Покаяние — высшая добродетель. Схиигумен Авраам (Рейдман)

Страница для печатиОтправить по почтеPDF версия
Притча о мытаре и фарисее. Мозаика Равенны (Италия)

(Евангелие от Луки, 89 зачало, глава XVIII, стихи 10-14)

Два человека вошли в храм помолиться: один фарисей, а другой мытарь. Фарисей, став, молился сам в себе так: Боже! благодарю Тебя, что я не таков, как прочие люди, грабители, обидчики, прелюбодеи, или как этот мытарь: пощусь два раза в неделю, даю десятую часть из всего, что приобретаю. Мытарь же, стоя вдали, не смел даже поднять глаз на небо; но, ударяя себя в грудь, говорил: Боже! будь милостив ко мне грешнику! Сказываю вам, что сей пошел оправданным в дом свой более, нежели тот: ибо всякий, возвышающий сам себя, унижен будет, а унижающий себя возвысится.

Во имя Отца и Сына и Святого Духа!

Сегодня, братья и сестры, в канун Великого поста, читается знаменитая, если можно так выразиться, евангельская притча о мытаре и фарисее, которая внутренне подготавливает православных христиан к вступлению на поприще покаяния. Смысл ее вкратце можно выразить в нескольких словах: покаяние выше всех добродетелей.

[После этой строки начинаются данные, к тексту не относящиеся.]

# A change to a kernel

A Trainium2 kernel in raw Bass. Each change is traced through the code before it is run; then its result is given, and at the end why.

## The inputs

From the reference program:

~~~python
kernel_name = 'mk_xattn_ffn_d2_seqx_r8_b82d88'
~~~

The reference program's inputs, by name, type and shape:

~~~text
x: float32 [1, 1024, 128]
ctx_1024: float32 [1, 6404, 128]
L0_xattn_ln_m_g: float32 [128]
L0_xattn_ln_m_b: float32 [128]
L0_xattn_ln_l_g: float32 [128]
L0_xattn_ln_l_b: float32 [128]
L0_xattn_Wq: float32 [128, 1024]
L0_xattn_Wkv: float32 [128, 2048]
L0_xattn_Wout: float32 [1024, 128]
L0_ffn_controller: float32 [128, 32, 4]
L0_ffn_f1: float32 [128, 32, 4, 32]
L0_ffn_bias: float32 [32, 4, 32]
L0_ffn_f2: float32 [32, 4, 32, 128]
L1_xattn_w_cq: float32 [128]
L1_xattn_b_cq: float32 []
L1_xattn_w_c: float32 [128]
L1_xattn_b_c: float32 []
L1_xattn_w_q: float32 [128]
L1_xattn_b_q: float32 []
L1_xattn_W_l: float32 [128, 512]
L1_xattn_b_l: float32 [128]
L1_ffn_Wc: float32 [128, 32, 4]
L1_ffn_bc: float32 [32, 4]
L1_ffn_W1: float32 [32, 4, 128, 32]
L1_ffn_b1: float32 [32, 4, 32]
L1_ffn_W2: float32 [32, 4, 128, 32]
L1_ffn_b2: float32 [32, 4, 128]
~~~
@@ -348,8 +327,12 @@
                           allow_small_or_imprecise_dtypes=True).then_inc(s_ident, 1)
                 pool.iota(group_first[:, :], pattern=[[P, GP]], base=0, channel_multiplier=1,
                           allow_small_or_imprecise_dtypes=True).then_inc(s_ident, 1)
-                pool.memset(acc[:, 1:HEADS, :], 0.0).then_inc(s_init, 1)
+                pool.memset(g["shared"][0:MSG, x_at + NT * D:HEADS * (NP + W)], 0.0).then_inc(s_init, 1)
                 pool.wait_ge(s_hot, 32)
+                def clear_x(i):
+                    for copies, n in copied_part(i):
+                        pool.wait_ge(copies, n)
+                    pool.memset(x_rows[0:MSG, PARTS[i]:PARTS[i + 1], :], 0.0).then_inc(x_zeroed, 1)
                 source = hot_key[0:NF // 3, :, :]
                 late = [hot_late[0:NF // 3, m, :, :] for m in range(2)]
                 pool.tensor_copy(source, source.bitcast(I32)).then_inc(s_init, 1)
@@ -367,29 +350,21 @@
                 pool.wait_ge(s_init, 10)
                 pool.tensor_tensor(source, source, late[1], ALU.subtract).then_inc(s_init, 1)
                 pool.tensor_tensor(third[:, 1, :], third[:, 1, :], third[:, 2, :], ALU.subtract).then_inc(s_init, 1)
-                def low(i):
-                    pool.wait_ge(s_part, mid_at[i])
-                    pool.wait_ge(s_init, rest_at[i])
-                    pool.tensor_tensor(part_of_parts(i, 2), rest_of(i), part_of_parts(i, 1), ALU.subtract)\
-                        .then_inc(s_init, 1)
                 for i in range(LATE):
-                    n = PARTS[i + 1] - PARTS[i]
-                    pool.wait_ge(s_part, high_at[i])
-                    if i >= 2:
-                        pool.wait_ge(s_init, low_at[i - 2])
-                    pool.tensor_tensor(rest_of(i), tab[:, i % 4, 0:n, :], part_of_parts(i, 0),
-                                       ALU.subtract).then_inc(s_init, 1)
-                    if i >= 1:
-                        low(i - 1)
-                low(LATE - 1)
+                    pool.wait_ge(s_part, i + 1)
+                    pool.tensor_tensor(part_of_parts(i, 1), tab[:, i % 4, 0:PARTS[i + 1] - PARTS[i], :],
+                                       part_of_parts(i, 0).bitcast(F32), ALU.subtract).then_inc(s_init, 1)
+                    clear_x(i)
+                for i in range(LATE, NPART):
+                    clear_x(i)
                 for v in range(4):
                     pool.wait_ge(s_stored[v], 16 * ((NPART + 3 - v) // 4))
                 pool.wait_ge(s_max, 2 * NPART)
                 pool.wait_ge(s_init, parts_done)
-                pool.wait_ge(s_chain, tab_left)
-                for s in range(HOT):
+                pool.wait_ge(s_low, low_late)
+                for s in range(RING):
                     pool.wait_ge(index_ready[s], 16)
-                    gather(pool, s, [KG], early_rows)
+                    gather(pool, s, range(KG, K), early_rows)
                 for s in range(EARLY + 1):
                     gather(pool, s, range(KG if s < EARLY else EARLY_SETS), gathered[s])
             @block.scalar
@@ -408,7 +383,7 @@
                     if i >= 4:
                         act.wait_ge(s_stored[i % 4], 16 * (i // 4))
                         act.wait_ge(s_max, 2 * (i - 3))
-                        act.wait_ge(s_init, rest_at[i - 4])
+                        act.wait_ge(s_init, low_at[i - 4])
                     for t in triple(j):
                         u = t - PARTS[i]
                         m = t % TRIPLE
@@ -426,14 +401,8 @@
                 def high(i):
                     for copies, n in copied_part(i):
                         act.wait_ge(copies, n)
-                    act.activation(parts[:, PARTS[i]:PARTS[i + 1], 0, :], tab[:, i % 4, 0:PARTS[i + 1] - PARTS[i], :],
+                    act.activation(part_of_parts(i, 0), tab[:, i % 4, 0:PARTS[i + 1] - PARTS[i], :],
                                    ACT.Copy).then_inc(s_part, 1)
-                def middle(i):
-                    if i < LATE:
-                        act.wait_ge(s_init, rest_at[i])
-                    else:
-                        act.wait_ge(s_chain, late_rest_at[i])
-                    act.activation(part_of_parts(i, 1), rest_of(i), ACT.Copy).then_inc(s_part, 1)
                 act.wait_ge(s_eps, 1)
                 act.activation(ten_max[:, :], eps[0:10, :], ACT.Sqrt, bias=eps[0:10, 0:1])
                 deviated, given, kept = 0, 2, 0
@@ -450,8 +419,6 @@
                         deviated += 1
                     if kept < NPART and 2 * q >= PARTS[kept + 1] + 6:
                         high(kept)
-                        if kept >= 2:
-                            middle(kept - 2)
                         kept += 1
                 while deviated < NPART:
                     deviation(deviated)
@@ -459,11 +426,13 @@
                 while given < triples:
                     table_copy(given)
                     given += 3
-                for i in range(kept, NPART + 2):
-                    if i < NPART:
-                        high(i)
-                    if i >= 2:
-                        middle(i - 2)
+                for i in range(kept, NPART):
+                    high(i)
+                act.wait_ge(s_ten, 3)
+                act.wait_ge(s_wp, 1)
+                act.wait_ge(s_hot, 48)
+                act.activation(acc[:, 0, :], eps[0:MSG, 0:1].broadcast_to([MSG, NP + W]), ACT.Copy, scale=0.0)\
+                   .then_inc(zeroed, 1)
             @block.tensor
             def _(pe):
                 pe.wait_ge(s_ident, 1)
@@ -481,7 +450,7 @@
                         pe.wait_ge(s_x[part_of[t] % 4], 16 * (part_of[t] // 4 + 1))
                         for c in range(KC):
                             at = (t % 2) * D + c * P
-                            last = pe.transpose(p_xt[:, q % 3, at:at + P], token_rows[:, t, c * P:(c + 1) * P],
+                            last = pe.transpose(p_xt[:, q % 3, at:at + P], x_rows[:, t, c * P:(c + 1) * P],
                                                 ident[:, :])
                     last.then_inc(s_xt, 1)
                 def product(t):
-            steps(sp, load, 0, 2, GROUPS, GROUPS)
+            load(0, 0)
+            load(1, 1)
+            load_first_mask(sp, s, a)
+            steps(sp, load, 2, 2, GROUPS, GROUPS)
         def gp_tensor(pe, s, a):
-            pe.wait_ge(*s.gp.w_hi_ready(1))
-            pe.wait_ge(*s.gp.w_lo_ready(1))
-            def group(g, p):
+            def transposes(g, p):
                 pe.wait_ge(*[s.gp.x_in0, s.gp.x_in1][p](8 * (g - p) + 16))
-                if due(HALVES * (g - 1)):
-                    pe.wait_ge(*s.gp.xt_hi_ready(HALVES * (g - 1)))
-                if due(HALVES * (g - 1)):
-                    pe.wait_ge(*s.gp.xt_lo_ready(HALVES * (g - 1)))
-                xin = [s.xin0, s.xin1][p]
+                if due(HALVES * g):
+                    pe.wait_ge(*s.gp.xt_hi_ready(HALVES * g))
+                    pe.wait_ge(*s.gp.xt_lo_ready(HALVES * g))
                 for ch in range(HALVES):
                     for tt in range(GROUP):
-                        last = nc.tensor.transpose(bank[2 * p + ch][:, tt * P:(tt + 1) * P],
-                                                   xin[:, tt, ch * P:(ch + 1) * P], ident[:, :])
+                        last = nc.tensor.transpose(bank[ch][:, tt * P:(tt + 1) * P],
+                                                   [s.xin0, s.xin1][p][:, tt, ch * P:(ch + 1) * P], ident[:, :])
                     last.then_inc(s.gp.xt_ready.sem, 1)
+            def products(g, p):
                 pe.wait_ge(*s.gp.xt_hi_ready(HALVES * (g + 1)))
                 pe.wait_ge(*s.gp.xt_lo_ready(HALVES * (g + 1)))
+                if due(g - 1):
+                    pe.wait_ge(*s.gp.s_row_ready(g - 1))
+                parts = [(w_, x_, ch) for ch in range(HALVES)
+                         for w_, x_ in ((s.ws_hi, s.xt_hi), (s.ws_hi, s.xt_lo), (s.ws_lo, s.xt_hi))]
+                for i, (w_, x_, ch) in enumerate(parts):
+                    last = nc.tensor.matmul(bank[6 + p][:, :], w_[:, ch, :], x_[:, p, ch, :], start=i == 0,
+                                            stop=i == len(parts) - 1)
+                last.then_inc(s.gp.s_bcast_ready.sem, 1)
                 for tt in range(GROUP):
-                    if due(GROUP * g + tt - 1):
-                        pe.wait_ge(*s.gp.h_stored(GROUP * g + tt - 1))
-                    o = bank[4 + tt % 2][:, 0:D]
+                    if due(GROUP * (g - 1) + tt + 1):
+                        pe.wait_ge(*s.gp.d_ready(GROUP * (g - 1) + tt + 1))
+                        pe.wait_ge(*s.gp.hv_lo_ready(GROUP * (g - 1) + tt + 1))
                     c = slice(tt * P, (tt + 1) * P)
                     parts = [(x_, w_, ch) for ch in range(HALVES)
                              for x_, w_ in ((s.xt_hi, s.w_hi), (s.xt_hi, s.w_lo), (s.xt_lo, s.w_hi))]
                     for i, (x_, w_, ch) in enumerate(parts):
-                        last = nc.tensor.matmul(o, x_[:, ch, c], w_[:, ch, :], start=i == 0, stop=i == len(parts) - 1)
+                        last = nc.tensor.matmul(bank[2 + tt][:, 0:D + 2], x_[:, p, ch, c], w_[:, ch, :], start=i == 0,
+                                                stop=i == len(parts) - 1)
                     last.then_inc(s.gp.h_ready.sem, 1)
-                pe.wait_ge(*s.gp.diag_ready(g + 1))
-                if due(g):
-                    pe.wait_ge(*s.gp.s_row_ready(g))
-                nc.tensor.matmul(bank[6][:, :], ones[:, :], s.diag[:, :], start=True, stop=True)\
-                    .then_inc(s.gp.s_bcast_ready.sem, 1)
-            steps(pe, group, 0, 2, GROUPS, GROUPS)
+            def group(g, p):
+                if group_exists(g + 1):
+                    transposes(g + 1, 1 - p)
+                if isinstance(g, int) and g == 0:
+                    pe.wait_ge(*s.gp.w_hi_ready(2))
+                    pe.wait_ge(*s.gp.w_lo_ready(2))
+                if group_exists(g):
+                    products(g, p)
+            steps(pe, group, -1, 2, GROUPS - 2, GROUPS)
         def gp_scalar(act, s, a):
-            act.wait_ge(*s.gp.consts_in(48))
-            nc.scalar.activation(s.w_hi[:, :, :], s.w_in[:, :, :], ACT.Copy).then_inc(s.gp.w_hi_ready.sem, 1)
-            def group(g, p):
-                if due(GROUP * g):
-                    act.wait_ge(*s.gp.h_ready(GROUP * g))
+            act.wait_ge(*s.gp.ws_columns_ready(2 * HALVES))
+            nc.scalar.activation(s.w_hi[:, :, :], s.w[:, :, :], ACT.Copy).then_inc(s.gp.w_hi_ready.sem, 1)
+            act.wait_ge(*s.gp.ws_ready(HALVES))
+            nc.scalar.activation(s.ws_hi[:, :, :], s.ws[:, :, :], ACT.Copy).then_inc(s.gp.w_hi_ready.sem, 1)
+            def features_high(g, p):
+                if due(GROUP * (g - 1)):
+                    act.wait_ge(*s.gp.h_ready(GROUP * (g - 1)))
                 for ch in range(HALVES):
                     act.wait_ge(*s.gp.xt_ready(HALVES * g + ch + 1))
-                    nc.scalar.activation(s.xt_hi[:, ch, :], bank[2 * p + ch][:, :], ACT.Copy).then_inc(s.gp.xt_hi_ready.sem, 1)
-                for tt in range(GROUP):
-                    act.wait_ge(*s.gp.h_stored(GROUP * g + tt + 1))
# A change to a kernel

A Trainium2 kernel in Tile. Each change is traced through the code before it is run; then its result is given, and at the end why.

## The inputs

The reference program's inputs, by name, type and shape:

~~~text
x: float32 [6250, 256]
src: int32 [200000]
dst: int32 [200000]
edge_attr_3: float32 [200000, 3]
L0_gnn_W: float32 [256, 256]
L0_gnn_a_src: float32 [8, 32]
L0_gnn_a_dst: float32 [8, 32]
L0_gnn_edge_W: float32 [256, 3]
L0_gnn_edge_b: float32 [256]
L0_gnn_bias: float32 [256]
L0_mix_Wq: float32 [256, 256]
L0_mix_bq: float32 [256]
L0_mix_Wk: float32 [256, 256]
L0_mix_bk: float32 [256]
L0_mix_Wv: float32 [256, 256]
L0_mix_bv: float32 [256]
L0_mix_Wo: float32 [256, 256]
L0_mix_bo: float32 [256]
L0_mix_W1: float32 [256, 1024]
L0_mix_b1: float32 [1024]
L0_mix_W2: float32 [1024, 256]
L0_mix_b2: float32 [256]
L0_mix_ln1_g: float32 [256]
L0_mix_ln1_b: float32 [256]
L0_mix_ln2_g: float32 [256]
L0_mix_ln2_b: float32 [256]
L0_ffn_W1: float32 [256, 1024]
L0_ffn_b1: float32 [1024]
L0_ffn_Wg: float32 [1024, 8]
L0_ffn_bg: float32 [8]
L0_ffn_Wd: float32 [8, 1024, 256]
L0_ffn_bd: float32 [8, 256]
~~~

Господь Иисус Христос сказал: «Два человека вошли в храм помолиться: один фарисей, а другой мытарь» (ст. 10). Так начинается сегодняшнее евангельское чтение, но мы вернемся на один стих назад, для того чтобы понять, зачем эта притча говорилась, к кому она была обращена. «Сказал также к некоторым, которые уверены были о себе, что они праведны, и уничижали других, следующую притчу» (Лк. 18, 9). «К некоторым, которые уверены были о себе, что они праведны», — то есть к тем людям, которые думают, что они лучше других и потому имеют право уничижать людей, кажущихся им худшими и грешными. Если мы обратимся к самим себе, то увидим, что мы все так о себе думаем, считаем себя праведными. Когда мы сравниваем себя с лучшими нас, то находим возможность оправдать себя: либо нас плохо воспитали и потому мы не виноваты, либо мы жили в такое тяжелое время, когда религия была запрещена. Мы отыскиваем какую-нибудь более или менее основательную причину и оправдываем себя. Когда же мы сравниваем себя с худшими нас, то не находим этим людям никакого оправдания и осуждаем их смело, не рассуждая, без всякой оговорки. Потому ко всякому из нас относится притча о мытаре и фарисее. Всякий из нас имеет в себе фарисея и в какой-то степени является им, то есть праведником, думающим о себе, что он имеет право уничижать других, потому что он лучше их.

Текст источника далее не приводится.